When it comes to the Privilege in the public sector, the first question to grapple with is determining who the client is in a given situation. This is especially important when it comes to issues of waiver and court decisions reach different conclusions. Perhaps the greatest future challenge for the application of the Privilege to the public sector lies in the increasing tendency to articulate the Privilege as a quasi- or full constitutional right because generally governments do not have Charter rights. A further challenge comes from the Open Government movement where access to information and government watchdogs frequently clash with the Privilege. Court decisions have protected the Privilege in various administrative settings, limiting the powers of administrative officials and adjudicators to access or adjudicate Privilege claims. There is growing concern about the negative impact that this could have on administrative proceedings.
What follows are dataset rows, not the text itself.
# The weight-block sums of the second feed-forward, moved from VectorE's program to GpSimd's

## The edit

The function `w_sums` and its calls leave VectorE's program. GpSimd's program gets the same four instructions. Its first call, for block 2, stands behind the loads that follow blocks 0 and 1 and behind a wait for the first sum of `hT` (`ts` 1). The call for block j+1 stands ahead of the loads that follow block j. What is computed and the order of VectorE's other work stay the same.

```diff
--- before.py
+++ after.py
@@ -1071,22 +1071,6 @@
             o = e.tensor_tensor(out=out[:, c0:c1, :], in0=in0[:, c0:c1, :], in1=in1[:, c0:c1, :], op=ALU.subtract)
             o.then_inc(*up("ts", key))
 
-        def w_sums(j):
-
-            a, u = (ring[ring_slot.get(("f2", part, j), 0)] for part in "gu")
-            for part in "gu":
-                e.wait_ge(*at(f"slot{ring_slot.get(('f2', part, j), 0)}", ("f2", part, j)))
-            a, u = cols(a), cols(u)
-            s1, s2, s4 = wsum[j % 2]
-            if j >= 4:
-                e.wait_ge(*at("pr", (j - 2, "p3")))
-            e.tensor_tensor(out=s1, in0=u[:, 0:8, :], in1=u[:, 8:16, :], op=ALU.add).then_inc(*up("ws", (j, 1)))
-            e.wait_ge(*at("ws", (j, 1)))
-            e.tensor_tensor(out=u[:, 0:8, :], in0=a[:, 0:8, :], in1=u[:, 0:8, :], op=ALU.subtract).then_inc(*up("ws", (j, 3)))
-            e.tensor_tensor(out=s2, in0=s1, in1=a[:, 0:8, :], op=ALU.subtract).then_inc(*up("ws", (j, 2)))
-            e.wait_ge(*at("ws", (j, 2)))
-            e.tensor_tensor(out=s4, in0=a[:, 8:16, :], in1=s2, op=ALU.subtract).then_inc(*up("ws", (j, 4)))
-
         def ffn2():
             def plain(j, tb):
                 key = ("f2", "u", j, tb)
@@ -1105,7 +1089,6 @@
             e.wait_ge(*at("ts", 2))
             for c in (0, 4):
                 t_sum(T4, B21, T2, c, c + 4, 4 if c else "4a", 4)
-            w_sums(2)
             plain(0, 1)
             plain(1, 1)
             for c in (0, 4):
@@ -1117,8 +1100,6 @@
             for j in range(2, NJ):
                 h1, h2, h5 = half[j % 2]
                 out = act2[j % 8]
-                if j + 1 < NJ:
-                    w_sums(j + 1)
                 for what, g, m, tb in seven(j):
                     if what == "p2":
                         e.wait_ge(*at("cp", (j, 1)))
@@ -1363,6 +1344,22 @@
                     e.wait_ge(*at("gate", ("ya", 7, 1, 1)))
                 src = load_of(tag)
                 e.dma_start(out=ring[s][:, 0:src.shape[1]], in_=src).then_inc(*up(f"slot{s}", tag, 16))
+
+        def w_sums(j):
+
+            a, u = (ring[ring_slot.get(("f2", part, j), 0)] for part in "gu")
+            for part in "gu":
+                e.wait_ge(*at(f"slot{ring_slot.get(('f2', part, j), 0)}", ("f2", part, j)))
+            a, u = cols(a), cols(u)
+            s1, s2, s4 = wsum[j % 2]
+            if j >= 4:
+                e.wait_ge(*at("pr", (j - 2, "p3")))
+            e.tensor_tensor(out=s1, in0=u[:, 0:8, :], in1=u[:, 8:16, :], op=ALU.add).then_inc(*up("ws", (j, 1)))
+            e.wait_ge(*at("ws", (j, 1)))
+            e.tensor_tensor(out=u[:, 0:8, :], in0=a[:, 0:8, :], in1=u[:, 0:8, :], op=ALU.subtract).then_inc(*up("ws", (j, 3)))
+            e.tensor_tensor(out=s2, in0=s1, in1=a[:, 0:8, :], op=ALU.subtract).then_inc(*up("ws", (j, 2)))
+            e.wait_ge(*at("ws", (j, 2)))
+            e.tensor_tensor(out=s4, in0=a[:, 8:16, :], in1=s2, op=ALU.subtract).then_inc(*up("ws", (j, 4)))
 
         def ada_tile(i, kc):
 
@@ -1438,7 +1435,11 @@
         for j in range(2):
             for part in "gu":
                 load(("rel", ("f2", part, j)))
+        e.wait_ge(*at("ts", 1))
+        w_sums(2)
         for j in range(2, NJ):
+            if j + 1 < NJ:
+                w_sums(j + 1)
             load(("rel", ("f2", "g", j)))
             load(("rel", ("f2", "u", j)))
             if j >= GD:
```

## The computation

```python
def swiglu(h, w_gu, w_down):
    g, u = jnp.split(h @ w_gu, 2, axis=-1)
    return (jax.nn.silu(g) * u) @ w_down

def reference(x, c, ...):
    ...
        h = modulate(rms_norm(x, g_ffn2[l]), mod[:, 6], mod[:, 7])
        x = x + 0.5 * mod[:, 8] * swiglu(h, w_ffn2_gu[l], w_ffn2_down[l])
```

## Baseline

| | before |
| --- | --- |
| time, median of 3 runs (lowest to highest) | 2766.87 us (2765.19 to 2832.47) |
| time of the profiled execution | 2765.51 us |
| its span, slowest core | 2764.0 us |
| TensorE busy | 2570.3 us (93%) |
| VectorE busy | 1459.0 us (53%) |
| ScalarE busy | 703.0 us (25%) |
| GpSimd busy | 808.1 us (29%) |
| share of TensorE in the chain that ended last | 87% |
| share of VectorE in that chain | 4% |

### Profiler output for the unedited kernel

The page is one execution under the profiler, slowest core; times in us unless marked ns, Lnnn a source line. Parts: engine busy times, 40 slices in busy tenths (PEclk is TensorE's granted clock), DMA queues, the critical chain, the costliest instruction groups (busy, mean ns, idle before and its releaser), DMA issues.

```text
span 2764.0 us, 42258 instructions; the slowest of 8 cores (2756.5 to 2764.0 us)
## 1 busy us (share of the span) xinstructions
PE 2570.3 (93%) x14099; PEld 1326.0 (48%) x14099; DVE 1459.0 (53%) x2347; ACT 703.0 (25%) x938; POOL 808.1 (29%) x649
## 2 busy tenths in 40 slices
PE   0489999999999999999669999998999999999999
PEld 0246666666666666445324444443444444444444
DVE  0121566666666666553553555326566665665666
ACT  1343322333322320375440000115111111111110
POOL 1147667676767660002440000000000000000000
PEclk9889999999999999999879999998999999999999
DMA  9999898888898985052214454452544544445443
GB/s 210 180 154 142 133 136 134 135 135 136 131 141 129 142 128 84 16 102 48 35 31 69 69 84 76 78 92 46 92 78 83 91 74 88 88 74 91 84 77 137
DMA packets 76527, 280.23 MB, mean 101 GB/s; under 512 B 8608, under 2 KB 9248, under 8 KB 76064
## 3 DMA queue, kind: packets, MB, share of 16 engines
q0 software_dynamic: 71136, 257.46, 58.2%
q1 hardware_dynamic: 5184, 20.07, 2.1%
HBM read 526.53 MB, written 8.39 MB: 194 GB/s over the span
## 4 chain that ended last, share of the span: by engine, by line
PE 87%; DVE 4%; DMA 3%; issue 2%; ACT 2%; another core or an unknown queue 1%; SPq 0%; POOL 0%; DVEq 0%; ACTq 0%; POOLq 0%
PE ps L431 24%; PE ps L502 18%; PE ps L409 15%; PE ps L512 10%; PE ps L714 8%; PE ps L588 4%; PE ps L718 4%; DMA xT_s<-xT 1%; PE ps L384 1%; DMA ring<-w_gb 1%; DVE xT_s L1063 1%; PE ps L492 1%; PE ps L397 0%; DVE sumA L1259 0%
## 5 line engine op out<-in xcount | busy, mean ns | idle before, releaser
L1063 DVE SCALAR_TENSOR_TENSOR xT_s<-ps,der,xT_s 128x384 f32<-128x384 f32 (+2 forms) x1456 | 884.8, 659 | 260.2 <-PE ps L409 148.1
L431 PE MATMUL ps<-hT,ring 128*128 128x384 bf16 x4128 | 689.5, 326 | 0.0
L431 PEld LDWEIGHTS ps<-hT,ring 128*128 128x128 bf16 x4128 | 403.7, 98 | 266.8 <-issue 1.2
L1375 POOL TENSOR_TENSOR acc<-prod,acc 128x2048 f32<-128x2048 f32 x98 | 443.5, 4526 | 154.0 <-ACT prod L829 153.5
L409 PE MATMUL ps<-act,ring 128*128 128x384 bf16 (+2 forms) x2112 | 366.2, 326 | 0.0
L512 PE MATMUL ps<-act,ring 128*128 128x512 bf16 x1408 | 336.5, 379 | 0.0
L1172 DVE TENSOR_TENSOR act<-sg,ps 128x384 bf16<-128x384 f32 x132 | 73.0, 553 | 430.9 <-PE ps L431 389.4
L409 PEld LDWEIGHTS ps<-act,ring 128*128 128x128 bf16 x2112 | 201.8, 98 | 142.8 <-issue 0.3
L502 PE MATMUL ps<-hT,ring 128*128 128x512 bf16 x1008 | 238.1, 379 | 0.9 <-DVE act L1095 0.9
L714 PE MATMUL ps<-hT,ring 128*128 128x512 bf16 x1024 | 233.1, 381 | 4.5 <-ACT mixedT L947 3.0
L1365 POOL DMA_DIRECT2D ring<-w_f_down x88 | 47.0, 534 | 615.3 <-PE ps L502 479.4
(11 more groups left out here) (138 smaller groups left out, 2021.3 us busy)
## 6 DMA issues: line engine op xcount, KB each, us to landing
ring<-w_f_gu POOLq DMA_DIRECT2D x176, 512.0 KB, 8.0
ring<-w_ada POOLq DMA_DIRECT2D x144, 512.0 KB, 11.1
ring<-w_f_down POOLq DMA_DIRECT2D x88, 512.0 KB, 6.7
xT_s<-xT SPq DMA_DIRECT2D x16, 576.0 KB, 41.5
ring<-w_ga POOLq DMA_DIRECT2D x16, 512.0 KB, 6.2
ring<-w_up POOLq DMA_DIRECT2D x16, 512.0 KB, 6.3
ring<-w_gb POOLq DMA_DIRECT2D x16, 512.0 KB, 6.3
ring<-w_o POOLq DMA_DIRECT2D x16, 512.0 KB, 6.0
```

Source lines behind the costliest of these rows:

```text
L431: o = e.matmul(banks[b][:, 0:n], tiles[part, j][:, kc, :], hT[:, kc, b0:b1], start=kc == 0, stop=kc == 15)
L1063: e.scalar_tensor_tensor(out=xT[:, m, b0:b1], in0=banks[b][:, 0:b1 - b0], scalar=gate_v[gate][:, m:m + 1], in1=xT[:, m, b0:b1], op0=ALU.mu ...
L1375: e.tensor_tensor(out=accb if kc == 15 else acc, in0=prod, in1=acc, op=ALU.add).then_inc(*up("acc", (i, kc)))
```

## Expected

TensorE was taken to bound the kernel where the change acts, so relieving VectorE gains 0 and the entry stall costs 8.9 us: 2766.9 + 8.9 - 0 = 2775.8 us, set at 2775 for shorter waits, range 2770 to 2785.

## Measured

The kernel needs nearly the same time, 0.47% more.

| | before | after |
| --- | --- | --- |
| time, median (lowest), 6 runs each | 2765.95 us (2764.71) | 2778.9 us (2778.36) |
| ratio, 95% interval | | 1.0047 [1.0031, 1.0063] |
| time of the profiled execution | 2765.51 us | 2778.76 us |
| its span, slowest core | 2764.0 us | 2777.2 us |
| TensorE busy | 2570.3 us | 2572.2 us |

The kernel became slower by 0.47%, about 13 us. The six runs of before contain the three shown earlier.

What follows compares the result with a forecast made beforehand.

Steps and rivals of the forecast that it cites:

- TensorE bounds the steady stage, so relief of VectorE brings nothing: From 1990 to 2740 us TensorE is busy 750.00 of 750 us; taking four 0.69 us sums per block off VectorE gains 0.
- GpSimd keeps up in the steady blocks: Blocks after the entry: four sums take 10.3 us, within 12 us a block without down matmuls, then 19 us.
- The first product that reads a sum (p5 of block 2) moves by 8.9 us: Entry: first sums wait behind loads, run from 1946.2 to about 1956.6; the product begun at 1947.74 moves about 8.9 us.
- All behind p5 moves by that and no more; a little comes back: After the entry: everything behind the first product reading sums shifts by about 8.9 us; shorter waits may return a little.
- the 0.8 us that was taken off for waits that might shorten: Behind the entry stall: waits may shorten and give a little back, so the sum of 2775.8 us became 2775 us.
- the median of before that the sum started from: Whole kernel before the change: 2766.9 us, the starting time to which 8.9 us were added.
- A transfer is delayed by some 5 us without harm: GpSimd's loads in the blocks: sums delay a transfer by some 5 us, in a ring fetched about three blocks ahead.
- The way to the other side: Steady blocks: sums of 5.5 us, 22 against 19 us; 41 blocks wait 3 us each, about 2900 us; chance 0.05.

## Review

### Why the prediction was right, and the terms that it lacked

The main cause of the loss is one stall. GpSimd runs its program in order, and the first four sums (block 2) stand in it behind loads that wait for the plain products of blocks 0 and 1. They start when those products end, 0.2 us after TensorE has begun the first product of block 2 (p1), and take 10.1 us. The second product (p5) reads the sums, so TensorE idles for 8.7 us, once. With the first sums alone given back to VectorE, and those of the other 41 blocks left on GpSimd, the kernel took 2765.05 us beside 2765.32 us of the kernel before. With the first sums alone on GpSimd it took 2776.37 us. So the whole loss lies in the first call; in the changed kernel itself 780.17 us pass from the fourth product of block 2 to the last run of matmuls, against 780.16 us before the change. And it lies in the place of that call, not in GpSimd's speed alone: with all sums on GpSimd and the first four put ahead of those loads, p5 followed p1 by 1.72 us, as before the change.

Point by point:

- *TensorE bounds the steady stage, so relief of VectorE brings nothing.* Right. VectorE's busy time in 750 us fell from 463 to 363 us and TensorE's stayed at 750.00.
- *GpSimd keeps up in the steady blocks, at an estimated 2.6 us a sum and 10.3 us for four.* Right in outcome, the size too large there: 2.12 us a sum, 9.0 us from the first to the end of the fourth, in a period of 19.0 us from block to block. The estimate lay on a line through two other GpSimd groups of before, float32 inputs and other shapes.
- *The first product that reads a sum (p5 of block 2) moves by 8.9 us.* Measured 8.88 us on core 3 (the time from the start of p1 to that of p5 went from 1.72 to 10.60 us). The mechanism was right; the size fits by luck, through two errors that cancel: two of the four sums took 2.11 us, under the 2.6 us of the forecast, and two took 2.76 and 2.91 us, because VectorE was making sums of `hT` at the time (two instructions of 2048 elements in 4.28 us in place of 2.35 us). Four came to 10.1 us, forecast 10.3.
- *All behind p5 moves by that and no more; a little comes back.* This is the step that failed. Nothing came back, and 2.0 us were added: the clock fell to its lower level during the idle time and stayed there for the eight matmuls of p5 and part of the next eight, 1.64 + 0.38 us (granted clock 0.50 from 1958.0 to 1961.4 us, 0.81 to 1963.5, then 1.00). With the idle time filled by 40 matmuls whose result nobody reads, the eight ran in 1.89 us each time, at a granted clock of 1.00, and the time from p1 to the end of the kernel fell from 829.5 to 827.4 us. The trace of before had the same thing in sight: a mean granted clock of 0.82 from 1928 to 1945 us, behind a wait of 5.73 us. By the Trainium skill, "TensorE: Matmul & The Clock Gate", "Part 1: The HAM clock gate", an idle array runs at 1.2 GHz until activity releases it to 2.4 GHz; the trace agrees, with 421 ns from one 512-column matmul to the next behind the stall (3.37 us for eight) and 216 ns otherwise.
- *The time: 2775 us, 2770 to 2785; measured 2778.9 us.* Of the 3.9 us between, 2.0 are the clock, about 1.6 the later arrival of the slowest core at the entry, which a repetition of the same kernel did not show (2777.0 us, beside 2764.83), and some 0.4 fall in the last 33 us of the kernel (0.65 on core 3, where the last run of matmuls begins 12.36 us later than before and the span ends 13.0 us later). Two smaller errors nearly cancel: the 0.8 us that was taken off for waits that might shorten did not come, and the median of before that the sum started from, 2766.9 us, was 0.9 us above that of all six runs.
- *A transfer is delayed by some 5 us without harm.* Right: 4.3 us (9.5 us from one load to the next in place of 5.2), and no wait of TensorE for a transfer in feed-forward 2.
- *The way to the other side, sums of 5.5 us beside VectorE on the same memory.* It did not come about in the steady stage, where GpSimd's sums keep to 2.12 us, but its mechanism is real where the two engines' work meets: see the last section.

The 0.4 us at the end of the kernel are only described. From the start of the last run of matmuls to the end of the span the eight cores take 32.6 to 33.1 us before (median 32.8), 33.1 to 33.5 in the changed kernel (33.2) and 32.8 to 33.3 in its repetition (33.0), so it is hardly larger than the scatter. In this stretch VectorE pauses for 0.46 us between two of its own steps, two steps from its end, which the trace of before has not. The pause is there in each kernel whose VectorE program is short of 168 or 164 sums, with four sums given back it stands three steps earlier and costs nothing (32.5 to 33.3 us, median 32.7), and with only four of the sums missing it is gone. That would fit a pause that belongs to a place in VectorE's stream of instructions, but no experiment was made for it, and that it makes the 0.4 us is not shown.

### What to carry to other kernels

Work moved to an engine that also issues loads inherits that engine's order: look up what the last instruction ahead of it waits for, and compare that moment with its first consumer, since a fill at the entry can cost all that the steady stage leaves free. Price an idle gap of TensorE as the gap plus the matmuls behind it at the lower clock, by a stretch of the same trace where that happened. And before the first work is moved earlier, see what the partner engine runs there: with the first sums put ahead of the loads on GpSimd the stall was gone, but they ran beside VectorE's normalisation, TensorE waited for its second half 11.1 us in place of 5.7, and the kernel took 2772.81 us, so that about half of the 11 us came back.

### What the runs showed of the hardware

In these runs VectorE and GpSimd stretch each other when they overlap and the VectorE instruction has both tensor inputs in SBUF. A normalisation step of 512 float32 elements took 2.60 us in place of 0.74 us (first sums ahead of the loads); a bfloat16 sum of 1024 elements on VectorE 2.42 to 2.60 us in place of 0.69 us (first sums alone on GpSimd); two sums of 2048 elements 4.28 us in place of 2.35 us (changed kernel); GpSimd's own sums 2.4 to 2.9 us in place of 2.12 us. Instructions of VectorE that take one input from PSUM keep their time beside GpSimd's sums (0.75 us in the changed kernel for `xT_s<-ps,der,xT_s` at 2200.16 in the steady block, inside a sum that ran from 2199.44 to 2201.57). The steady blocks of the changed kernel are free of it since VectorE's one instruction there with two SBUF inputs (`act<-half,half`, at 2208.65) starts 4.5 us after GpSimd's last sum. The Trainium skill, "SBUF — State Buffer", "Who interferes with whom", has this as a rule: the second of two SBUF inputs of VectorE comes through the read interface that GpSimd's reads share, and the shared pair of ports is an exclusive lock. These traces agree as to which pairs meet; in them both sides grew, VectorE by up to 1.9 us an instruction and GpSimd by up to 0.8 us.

The last section of the discussion paper addresses current challenges and opportunities for the CBA regarding the Privilege. Other professionals have and will continue to seek a class privilege
like Solicitor-Client Privilege. The CBA will have to consider what its position should be on whether
Solicitor-Client Privilege should extend to paralegals or to other professionals providing legal
advice such as immigration consultants. There are also patent agents and tax accountants who seek
analogous privilege. The common law in Canada has been reticent to recognize privilege for these
other professionals. This approach contrasts with a more inclusive approach under the doctrine of
professional secrecy in Quebec and under legislation in other countries.
Technological changes are likely to challenge how we think about the Privilege more over the next decade than they have over the last several. The touchstone of the Privilege is confidentiality and technological changes have brought unparalleled access and connectivity at the cost of confidentiality. Communications over the internet may provide a false sense of confidentiality where none exists. A fundamental question that we as a profession have to face is whether the doctrine of the Privilege will adapt to new circumstances or whether lawyers’ behaviours will have to adapt to deal with the strict rules of the Privilege.
Finally, as the practice of law changes, it will bring new challenges for the Privilege. It is
not clear how outsourcing and many of the changes predicted by legal futurist and CBA Special
Advisor Richard Susskind will impact the Privilege. But we need to start thinking about them.